When certain opioids are used long-term for treating pain or for a “high,” tolerance to those effects can happen over time. This means your body gets used to the drug and you need higher and higher doses to get the same effect.

Drug tolerance has not been seen with Suboxone or with either of the drugs it contains (buprenorphine or naloxone). When Suboxone is used long-term for opioid dependence, tolerance to the beneficial effects of Suboxone doesn’t occur.

Suboxone drug test

While taking Suboxone for opioid dependence, you may be required to do frequent drug tests for the use of opioids.

Urine test

There are different types of urine drug tests. Some of these tests, including the tests often used in those who take Suboxone for opioid dependence, can detect the presence of Suboxone and other opioid drugs.
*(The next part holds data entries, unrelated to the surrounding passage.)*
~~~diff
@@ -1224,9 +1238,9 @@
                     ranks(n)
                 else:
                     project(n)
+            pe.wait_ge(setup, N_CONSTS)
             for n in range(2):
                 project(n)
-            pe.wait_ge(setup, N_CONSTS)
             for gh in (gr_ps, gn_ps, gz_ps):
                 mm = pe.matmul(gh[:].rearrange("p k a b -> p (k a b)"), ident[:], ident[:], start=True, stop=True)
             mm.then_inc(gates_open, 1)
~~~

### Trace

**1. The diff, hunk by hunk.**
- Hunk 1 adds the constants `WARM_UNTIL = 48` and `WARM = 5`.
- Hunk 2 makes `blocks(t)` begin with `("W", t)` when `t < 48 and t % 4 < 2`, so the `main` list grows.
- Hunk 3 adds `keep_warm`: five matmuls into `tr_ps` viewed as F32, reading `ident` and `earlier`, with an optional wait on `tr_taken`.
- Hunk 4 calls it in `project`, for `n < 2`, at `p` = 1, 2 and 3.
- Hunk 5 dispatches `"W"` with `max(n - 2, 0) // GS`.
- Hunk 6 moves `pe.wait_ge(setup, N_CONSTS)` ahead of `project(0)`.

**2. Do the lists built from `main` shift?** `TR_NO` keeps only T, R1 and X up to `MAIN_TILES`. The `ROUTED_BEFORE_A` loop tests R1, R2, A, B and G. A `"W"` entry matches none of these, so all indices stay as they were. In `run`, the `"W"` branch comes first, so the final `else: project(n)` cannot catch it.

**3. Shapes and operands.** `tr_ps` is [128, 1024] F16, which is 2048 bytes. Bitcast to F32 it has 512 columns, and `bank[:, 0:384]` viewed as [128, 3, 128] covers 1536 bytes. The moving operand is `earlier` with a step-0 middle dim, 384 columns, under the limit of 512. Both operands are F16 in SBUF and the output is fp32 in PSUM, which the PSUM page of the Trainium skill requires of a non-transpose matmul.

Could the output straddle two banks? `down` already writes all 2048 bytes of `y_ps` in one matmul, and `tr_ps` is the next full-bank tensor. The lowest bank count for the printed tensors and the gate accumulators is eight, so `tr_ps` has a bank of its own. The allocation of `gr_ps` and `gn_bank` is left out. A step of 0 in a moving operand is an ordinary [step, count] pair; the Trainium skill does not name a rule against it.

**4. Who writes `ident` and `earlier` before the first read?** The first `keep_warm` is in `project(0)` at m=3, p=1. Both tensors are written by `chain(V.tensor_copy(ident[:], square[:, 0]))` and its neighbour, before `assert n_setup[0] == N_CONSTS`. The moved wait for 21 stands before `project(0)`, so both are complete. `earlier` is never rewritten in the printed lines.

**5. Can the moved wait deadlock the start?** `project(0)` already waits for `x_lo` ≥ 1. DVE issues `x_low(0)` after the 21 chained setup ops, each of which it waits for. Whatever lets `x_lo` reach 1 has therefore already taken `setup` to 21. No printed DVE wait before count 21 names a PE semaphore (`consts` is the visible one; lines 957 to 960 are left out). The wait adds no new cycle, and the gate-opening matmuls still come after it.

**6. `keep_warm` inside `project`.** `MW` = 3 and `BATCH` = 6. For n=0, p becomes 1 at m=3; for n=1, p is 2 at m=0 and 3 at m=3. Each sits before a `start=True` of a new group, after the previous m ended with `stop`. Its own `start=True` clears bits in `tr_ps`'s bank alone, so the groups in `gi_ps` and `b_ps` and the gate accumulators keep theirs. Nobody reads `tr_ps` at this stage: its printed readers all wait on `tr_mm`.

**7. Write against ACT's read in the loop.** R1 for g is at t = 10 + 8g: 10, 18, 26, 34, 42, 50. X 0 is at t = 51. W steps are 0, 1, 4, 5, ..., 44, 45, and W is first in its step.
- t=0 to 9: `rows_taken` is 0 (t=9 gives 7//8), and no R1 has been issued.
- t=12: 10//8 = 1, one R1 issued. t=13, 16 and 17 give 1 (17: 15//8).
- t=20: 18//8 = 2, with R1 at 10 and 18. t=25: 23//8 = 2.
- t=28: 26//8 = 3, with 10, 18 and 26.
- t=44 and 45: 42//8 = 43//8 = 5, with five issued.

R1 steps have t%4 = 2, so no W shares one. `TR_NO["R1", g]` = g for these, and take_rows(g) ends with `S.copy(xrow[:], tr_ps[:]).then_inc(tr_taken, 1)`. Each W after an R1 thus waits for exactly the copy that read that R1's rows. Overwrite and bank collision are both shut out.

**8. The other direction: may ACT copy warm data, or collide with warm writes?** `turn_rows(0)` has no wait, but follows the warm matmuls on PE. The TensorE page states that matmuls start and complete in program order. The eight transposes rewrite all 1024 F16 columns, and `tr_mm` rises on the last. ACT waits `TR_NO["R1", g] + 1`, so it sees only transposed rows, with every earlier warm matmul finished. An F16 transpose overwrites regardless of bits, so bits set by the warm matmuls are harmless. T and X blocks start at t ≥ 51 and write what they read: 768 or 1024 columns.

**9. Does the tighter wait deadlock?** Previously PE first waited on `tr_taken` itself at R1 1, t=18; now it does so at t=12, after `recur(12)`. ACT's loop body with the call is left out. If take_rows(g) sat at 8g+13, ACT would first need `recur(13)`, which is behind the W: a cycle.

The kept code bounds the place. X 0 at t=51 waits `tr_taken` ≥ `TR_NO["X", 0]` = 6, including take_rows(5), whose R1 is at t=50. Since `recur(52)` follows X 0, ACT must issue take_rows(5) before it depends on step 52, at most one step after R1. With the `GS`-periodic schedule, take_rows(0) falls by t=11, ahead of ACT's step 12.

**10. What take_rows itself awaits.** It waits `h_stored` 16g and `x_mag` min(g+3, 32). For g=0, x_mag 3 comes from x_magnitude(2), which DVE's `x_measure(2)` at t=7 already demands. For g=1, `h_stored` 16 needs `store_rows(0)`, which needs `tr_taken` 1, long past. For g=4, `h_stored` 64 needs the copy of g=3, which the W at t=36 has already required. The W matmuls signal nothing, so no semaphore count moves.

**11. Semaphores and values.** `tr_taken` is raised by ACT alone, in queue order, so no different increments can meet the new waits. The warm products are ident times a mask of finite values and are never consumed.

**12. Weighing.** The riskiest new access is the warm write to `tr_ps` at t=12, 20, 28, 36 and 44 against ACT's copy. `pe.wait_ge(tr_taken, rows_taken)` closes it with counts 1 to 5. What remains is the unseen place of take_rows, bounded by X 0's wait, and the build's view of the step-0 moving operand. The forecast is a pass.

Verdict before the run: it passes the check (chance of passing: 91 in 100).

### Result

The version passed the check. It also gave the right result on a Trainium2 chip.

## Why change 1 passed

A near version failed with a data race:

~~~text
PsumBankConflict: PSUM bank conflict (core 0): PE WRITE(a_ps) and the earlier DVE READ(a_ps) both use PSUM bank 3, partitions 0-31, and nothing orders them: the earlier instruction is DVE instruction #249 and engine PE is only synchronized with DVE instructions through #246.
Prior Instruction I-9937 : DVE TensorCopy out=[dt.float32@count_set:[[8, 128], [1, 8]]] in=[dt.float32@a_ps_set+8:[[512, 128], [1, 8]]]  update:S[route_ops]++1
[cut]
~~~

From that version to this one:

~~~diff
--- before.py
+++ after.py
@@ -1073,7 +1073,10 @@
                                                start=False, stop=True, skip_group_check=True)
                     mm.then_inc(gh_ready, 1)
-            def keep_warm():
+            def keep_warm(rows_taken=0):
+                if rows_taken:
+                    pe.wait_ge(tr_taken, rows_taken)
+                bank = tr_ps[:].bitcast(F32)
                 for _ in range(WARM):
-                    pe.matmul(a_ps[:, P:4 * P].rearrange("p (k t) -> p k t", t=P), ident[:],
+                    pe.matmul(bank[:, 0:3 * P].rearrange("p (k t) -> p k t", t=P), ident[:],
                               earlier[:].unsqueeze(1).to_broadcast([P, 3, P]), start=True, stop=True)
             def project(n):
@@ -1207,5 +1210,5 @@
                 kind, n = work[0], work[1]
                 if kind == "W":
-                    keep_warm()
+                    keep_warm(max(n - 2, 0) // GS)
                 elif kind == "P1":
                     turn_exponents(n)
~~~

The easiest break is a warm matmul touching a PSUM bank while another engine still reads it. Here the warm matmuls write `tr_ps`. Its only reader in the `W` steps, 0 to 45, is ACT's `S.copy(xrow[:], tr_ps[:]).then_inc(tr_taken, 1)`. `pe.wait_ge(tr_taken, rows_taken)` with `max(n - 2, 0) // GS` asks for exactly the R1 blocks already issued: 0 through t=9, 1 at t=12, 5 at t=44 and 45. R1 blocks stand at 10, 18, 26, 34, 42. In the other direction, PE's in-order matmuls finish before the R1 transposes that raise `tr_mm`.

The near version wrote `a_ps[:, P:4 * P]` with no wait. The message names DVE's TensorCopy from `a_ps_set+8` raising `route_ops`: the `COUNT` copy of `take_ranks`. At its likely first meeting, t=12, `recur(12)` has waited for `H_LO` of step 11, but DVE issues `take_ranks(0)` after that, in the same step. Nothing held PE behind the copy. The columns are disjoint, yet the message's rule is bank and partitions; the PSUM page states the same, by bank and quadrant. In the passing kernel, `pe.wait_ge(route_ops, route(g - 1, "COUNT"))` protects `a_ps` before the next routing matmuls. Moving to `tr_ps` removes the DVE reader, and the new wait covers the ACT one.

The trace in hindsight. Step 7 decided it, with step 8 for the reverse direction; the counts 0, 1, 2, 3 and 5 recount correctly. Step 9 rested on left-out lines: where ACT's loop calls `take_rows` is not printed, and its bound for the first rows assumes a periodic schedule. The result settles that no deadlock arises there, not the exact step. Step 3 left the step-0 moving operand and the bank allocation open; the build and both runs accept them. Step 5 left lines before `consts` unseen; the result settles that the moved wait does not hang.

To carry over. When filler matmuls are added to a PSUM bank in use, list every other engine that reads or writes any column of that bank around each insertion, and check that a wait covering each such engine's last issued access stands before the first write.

Most opioids can be detected within one to three days after use. However, Suboxone is long-lasting. It may be detected for longer periods of time.

Home drug test

Most home urine drug tests check for opioids, but don’t usually test for the drugs contained in Suboxone. However, there are some home drug tests that do check for buprenorphine, one of the drugs in Suboxone. This, of course, means a positive result for buprenorphine is a positive result for Suboxone.